12.07.2013
Утром меня и Сергея Вечера поставили дневальными. Встали мы в 7 утра и тут же отправились на кухню. Настроение было хорошее, хоть вставать было крайне сложно…для меня, по крайней мере, точно. На кухне веселили себя тем, что включили на мобильнике музыку. Затем поставили вариться гречку, которую заранее замочили. На всю ораву мы приготовили две пачки гречки по 850 грамм и вкинули туда 5 банок тушенки. Готовили исключительно по расчетам старших, и в итоге вышла у нас почти целая кастрюля гречи. Настроение было очень хорошее, мы чистили колбасу, нарезали овощи и фрукты, ржали как дебилы, фотографировались и снимали видео. К моменту, когда настало время всех позвать к столу, я выбежал на улицу со сковородкой и черпаком и начал «лупить в гонг», что мы тоже сняли на видео. Потом спустился ниже на 30 метров, где стоял наш второй контейнер с ребятами, постучал, и мы все там и собрались кушать. Очень приятная традиция: когда все поели, кто-то говорит спасибо поварам, и все начинают аплодировать.
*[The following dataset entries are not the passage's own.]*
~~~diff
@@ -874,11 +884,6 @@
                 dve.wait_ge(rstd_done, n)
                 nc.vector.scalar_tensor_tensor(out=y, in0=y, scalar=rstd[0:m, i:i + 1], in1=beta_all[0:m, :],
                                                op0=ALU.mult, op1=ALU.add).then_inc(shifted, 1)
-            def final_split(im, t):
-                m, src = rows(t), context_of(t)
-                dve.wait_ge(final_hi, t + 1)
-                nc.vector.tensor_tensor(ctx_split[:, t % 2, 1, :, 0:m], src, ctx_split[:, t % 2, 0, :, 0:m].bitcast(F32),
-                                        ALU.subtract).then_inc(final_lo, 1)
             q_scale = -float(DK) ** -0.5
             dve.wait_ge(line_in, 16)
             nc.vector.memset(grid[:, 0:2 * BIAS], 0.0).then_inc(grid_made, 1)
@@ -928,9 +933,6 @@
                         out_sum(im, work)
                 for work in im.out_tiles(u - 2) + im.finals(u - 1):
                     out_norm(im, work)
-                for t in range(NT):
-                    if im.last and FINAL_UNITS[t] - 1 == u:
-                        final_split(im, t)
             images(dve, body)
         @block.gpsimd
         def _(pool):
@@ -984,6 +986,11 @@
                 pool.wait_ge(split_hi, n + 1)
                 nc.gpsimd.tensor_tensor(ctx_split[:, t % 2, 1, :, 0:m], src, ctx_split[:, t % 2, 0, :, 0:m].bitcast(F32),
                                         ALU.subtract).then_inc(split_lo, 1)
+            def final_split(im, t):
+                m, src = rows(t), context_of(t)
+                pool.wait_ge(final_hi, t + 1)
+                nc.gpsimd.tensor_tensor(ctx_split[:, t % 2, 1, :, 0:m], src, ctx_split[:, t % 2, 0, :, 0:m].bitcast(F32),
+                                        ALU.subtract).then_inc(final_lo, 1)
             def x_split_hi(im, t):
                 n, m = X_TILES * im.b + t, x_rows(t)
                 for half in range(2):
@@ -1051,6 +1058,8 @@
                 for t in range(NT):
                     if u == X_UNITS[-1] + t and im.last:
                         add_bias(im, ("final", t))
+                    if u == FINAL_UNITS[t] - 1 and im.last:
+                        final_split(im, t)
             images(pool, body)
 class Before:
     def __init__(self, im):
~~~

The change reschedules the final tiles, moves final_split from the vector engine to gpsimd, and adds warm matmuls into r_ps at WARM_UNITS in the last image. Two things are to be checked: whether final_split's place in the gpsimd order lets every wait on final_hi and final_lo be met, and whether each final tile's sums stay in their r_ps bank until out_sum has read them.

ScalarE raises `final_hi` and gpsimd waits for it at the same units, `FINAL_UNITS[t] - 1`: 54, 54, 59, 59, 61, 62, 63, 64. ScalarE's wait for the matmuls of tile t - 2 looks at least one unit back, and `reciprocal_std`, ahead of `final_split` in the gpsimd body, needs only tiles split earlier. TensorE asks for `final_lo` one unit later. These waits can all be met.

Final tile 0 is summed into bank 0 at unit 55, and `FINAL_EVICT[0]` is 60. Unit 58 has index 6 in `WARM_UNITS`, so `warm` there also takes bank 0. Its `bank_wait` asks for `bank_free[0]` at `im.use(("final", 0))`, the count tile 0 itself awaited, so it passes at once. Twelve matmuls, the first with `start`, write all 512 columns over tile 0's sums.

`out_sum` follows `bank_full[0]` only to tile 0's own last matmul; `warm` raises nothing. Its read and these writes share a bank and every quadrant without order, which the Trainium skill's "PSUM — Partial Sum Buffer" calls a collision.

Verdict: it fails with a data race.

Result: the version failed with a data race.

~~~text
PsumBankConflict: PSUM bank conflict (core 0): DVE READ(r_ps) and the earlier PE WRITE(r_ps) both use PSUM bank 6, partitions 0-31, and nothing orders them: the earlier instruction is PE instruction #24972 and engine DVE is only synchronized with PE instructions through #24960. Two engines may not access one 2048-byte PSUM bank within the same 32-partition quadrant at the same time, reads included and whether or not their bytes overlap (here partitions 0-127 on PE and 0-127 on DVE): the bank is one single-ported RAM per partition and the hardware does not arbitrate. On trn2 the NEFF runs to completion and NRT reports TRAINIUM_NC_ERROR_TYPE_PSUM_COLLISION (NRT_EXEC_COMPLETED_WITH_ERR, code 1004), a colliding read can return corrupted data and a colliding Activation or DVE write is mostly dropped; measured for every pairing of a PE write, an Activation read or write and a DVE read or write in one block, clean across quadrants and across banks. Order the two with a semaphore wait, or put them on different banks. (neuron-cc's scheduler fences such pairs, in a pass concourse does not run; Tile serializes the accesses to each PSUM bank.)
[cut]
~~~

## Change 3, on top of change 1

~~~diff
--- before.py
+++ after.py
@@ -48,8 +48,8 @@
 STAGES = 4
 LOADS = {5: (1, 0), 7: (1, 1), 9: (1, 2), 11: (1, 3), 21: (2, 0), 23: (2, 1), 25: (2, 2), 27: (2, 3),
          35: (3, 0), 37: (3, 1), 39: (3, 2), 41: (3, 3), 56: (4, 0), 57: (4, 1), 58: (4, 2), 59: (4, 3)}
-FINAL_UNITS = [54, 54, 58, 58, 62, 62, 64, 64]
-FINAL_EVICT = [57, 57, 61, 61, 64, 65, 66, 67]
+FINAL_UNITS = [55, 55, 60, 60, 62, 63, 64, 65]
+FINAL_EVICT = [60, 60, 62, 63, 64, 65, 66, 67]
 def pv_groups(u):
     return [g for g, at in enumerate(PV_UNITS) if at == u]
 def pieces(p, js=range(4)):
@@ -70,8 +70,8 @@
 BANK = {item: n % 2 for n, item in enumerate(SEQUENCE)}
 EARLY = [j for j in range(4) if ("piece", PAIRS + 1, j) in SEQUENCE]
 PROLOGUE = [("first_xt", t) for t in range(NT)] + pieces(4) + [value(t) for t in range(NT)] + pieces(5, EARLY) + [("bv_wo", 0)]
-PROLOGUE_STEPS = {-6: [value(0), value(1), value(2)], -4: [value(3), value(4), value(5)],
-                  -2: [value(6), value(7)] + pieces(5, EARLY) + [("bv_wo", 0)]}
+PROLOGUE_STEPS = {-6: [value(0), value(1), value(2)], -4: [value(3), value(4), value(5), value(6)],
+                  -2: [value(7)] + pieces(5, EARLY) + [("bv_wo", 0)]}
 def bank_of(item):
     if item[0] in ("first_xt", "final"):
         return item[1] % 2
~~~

После обеда мы начали собираться снова в горы, только на этот раз уже выше, для очередной ступени акклиматизации. Договорились выходить в 10. Но пока мы все домыли и убрали, потому что всегда сдаем только чистые кастрюли и посуду, по времени успевали уже впритык. Но тут внезапно, буквально в самом конце нашей помывки, закончилась вода! Она заливается в квадратный бак над раковиной объемом литров 10, потом сливается в ведро под раковиной. Сама вода стоит в шестилитровых баклажках, всего бутылок 10. И когда она заканчивается, мы ходим в ручей и набираем новую. Но прошлая смена сдала кухню, не позаботившись о том, чтобы была набрана вода, и нам срочно нужно было восполнить запасы. А этого еще никто не делал, и мы пошли искать воду. Нашли в итоге ручей, в котором она набирается, и обнаружили, что там мееееееедленно журчит вода и что даже кружку нельзя подставить, чтобы набрать воду. Но там была хитрая конструкция, которую кто-то придумал до нас: бутылка с отрезанным дном, которая кладется на ручей, прижимается камнем, собирает всю воду, и она через горлышко течет по резиновому шлангу. Он, в свою очередь, вставляется в пластиковый шланг длиной метров 30. А этот уже, извиваясь, идет по склону камней в сторону обрыва, где стоит туалет (где-то за 10-20 метров от нашего контейнера). Изначально пытались набирать так, но потом все-таки починили систему водопровода, и у деревянного туалета, стоящего на обрыве, уже из пластикового шланга набирали воду. Пока мы это делали, обратили внимание на местные туалеты, лежащие внизу обрыва: штук 5 всего. Либо их снесло, либо они не устояли…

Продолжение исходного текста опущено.